# Extension of Rational Roots Test to UFDs

1. Jul 21, 2011

### Kreizhn

1. The problem statement, all variables and given/known data
Show that $p(x) = x^2 - \sqrt2$ is irreducible in $\mathbb Z[\sqrt 2]$.

3. The attempt at a solution

I think I have this, but I just want to make sure my reasoning is correct. I'm sure there are other ways.

Firstly, it is sufficient to show that p(x) is irreducible in the field of fractions, which is $\mathbb Q[\sqrt 2]$. Next, since it has degree 2, it is sufficient to show that p(x) has no root in $\mathbb Q[\sqrt 2]$. Finally, we apply the Field of Fractions Root Test (my name for the rational roots test extended to general UFD's) to say that the only possible roots of p(x) are $\pm \sqrt2$. Since neither is a root, we're done.

I think the only thing I'm not really sure about here is the "rational roots test," and perhaps the fact that $\mathbb Q[\sqrt 2]$ is a UFD. As a matter of fact, a good question might be, if R is a UFD, is $R[\alpha]$ a UFD?

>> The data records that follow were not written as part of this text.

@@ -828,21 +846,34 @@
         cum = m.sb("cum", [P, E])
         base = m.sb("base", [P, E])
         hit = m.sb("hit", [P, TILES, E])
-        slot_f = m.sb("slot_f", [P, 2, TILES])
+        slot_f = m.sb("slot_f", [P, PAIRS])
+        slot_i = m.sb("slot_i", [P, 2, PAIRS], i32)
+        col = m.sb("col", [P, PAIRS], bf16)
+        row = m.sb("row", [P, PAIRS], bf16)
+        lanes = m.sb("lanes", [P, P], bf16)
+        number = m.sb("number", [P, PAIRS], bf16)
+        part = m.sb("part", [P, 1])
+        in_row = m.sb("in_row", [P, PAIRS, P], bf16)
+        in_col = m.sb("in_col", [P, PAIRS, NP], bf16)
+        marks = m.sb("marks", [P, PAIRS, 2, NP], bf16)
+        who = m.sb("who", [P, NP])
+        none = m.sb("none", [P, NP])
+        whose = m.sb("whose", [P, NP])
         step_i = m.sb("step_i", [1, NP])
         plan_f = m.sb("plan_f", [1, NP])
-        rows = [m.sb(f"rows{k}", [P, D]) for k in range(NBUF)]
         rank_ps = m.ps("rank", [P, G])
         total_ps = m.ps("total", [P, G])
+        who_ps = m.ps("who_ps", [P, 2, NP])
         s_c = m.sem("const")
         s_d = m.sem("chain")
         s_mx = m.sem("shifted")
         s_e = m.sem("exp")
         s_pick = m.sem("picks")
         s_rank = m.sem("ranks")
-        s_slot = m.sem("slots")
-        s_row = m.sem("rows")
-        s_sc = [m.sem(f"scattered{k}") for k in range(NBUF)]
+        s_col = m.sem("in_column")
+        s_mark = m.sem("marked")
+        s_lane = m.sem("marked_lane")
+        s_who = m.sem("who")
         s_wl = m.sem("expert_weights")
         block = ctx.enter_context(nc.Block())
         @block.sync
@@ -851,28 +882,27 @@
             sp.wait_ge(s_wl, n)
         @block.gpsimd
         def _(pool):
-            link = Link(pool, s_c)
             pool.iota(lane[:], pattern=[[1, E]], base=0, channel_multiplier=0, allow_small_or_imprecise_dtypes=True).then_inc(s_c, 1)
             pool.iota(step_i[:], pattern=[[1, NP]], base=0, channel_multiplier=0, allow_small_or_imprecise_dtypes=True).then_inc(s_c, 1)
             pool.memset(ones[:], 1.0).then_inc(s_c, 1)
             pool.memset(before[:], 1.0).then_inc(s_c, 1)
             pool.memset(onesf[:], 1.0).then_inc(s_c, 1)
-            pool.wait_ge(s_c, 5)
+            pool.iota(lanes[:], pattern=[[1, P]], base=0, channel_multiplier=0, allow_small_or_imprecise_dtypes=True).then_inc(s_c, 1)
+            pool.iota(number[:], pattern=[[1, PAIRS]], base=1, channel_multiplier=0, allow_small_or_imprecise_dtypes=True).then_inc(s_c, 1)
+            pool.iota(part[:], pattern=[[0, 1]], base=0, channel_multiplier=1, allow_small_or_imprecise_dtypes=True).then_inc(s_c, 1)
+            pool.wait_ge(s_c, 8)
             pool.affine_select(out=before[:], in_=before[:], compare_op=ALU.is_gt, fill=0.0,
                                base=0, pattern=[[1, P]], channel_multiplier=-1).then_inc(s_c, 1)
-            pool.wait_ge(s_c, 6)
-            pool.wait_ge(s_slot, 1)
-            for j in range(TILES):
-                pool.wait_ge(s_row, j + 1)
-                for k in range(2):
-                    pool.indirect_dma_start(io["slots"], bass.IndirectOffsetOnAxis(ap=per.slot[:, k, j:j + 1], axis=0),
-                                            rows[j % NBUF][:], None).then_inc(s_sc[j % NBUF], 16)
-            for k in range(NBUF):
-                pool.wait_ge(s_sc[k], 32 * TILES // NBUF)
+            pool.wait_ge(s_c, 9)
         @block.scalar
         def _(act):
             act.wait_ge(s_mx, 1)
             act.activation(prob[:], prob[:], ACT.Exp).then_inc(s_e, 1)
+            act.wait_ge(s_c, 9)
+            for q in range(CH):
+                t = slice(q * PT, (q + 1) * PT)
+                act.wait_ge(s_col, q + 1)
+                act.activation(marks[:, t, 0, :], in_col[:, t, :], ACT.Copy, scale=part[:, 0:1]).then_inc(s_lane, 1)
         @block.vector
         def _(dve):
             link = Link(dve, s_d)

I think this would be true, though I'm not certain. In particular, if we move to field theory and S is a field extension of R with $\alpha$ transcendental over R, then $R[\alpha] \cong R[x]$ and since R is a UFD, then R[x] is a UFD, so $R[\alpha]$ is a UFD. (In fact we can so more right? Since then $R[\alpha]$ is actually a Euclidean domain). But what if alpha is algebraic? It seems to me that this would actually be weaker and should still hold.

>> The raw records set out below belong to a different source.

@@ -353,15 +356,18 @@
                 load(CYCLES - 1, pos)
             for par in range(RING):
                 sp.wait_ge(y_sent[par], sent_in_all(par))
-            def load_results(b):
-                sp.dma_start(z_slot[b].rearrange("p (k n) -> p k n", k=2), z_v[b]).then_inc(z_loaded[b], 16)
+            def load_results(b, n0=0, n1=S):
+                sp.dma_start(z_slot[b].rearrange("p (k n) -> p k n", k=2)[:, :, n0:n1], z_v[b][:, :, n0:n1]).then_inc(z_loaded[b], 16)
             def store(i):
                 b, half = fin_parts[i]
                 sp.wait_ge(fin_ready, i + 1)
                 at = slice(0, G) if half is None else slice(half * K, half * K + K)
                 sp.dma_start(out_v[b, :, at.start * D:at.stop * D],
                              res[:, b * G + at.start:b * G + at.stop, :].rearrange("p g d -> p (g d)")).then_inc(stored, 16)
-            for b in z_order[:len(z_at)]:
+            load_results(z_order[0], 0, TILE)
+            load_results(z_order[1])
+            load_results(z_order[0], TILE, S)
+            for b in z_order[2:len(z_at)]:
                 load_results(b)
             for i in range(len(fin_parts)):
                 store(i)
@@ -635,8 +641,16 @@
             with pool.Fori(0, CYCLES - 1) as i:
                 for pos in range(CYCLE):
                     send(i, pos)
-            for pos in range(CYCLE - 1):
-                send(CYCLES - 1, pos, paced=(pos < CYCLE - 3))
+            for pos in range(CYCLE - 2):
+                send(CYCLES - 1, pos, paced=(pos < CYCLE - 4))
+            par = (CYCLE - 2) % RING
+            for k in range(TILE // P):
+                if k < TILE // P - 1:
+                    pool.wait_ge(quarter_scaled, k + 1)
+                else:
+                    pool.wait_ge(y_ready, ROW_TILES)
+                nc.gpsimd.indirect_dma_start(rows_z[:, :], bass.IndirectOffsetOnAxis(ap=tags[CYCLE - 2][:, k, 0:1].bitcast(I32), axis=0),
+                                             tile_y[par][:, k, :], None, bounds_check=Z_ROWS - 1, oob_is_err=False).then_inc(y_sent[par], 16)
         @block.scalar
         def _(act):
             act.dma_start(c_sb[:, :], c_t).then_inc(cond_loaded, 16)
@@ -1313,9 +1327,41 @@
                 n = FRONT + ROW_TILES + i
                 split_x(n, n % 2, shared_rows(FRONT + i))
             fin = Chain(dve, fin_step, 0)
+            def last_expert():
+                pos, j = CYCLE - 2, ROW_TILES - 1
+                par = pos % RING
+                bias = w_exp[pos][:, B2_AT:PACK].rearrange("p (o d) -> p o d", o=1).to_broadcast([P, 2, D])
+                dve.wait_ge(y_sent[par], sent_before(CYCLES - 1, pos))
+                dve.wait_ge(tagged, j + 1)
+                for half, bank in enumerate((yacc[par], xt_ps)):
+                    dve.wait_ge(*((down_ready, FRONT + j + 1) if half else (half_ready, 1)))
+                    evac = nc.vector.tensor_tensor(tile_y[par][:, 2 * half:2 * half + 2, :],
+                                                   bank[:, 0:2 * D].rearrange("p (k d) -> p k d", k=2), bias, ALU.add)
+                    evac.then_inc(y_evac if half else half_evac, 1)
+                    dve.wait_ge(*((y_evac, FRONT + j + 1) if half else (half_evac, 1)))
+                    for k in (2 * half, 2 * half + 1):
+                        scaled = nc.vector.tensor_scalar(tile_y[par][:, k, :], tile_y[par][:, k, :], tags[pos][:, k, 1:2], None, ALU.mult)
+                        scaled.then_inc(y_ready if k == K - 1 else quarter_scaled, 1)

What then do we do when we move out of fields and back into UFDs? Can a similar argument be applied?

Edit: Certainly in this case, $\mathbb Q$ is a field so we needn't consider UFD's exclusively, but it's interesting to me as a general question.

2. Jul 21, 2011

### micromass

Staff Emeritus
This is true and it is called Gauss' lemma. However, I really don't see the point in moving to the field of fractions. It only makes the question harder!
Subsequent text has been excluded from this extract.